Barington Capital's Play for Victoria's Secret: A High-Stakes Activist Gamble on Turnaround Potential

Generated by AI AgentMarketPulse
Saturday, Jun 21, 2025 9:23 am ET2min read

Victoria's Secret & Co. (VSCO) has been a cautionary tale of brand mismanagement since its 2021 spin-off from L Brands. Its stock price has collapsed 75% from a post-IPO high of $76 to around $18.83 in 2025, erasing $2.4 billion in shareholder value. Now, activist investor Barington Capital—famed for its role in L Brands' turnaround—has seized the opportunity to push for sweeping changes. The question is: Can this high-stakes intervention revive the struggling retailer, or is it another chapter in a long-running failure?

The Current Crisis at Victoria's Secret

Victoria's Secret's decline is multifaceted. Quarterly results for Q1 2025 revealed a 1% drop in comparable sales, a 170 basis-point contraction in gross margins, and a $50 million drag from tariffs. Meanwhile, cybersecurity failures disrupted e-commerce operations, and inventory levels remain bloated. CEO Hillary Super, appointed in September 2024, faces skepticism over her lack of chief executive experience and the brand's missteps in refocusing on its core lingerie business. Barington Capital, holding over 1% of shares, has seized the moment to demand accountability.

Barington's Playbook: Governance Overhaul and Strategic Refocusing

Barington's campaign centers on three pillars:
1. Board Revamp: Replace most of the nine-member board with directors experienced in brand revitalization, global expansion, and shareholder value creation. Six current directors have held their positions since the 2021 spin-off—a period of relentless underperformance.
2. Leadership Evaluation: Subject Super to scrutiny, citing her limited experience and the board's failure to address operational chaos, including high executive turnover and poor risk management.
3. Strategic Focus: Redirect resources to the core

brand—particularly bras and beauty—while discontinuing underperforming ventures like Pink and athleticwear. Accelerate digital and international growth, especially in China, where sales rose 9% in Q1 but remain below potential.
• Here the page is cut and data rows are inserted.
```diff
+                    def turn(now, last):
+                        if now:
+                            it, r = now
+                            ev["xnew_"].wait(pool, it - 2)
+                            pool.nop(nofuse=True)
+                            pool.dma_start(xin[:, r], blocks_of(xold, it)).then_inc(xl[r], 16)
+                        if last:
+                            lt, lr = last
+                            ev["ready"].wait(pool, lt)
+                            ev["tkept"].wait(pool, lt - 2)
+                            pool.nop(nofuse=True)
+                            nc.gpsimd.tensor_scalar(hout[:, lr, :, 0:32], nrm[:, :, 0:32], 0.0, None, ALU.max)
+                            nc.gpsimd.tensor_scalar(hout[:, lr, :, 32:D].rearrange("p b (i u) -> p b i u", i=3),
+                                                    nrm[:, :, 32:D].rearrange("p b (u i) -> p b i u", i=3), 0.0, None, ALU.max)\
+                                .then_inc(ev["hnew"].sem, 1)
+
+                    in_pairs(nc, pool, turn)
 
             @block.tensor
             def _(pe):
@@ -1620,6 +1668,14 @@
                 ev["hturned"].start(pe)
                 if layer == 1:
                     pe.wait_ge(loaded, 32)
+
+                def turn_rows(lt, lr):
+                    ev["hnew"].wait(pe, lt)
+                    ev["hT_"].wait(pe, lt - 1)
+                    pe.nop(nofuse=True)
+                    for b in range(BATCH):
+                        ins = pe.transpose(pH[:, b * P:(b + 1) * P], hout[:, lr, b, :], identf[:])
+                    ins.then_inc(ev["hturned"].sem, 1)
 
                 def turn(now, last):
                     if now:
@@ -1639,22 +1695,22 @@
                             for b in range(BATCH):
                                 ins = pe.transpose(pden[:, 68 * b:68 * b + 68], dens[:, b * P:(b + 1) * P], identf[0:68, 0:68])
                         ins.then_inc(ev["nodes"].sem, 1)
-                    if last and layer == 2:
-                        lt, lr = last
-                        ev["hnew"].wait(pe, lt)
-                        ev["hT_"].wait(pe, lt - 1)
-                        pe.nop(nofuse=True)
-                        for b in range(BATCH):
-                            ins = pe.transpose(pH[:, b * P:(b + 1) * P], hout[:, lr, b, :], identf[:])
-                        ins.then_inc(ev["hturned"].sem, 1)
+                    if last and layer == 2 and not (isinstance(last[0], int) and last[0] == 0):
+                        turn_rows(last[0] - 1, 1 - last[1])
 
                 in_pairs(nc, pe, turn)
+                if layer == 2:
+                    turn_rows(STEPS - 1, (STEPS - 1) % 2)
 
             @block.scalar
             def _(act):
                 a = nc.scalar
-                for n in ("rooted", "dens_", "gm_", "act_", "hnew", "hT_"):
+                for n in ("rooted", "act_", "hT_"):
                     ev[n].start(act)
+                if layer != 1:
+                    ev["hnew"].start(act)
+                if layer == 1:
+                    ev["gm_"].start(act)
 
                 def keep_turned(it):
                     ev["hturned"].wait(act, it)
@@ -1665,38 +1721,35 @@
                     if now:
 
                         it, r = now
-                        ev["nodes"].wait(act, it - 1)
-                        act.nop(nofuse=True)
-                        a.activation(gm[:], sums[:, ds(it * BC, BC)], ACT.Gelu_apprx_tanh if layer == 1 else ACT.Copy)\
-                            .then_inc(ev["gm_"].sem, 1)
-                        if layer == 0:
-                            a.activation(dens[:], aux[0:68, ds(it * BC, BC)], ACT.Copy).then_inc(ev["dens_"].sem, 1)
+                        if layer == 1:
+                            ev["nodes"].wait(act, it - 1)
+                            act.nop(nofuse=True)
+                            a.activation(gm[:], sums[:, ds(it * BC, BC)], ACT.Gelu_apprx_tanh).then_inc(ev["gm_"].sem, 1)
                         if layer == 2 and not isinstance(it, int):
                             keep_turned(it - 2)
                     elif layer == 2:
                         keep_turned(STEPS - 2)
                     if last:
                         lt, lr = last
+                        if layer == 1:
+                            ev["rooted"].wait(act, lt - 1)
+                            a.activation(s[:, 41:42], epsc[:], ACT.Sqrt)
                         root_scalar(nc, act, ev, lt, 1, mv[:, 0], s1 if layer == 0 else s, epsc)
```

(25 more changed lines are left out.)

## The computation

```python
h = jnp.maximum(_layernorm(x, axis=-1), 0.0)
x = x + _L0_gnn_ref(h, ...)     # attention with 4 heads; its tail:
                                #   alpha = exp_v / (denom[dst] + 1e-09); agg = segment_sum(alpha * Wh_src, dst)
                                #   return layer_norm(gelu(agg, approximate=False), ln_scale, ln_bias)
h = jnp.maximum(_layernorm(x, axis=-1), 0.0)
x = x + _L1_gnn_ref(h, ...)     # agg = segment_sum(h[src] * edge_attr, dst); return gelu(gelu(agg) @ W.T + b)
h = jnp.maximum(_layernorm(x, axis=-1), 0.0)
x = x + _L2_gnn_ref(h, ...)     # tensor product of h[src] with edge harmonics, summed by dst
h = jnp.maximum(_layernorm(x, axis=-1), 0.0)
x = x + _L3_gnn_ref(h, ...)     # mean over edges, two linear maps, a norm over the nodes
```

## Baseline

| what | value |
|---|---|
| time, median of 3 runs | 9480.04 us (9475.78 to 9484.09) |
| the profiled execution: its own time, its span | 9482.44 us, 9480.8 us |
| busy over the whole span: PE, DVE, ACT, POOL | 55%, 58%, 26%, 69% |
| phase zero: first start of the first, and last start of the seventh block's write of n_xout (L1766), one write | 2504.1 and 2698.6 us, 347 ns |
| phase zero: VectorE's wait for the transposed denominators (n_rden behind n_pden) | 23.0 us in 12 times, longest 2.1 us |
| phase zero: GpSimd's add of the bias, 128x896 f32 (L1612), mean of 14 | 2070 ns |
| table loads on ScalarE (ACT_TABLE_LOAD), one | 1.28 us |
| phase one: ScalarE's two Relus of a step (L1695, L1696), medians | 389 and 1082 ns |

The activist also opposes VSCO's recent “poison pill” shareholder rights plan, arguing it entrenches ineffective leadership and deters constructive engagement. This stance contrasts with Barington's preference for negotiated settlements over proxy fights—a strategy that succeeded in L Brands, where its advisory role boosted the stock 221.5%.

The Data Behind the Decline and the Opportunity

Backtest the performance of Victoria's Secret & Co. (VSCO) when 'buy condition' is triggered by positive quarterly earnings surprises, and 'hold for 30 trading days' after announcement, from 2020 to 2025.
The chart underscores the disconnect between VSCO's performance and broader markets. Meanwhile, Barington's track record is compelling: its 38 activist campaigns since 2000 averaged a 38.18% return, outperforming the Russell 2000's 14.74% average. This credibility could pressure the board to negotiate rather than resist.

Risks and Hurdles

Resistance is likely. Chair Donna James, a holdover from Barington's 2019 engagement, may resist wholesale changes. The board's recent cybersecurity lapses and poor financial controls also raise red flags about execution capacity. Competing activist Brett Blundy's 13% stake adds complexity, though Barington's constructive approach and retail expertise position it as a more credible partner.

The Investment Case: High Risk, High Reward

Victoria's Secret trades at a deep discount to its intrinsic value. GuruFocus estimates a GF Value of $26.71, implying a 46.84% upside from current levels. Analysts project an average target of $22.68, suggesting cautious optimism. The stock's $1.45 billion market cap reflects extreme pessimism, but success hinges on Barington's ability to:
- Replace board members with turnaround experts.
- Refocus on the core lingerie business and capitalize on Beauty's seven-quarter growth streak.
- Streamline operations to reduce inventory costs and improve margins.

Final Take: A Gamble Worth Watching

Barington's intervention is a classic activist play: forcing governance changes to unlock value in a brand with a storied legacy but poor execution. While execution risks are high, the stock's valuation leaves room for upside if the board concedes to reform. Investors should consider a small speculative position, but wait for tangible progress—like board changes or a CEO shift—before scaling up. This is a high-risk, high-reward opportunity, emblematic of activist investing's potential to turn around troubled giants.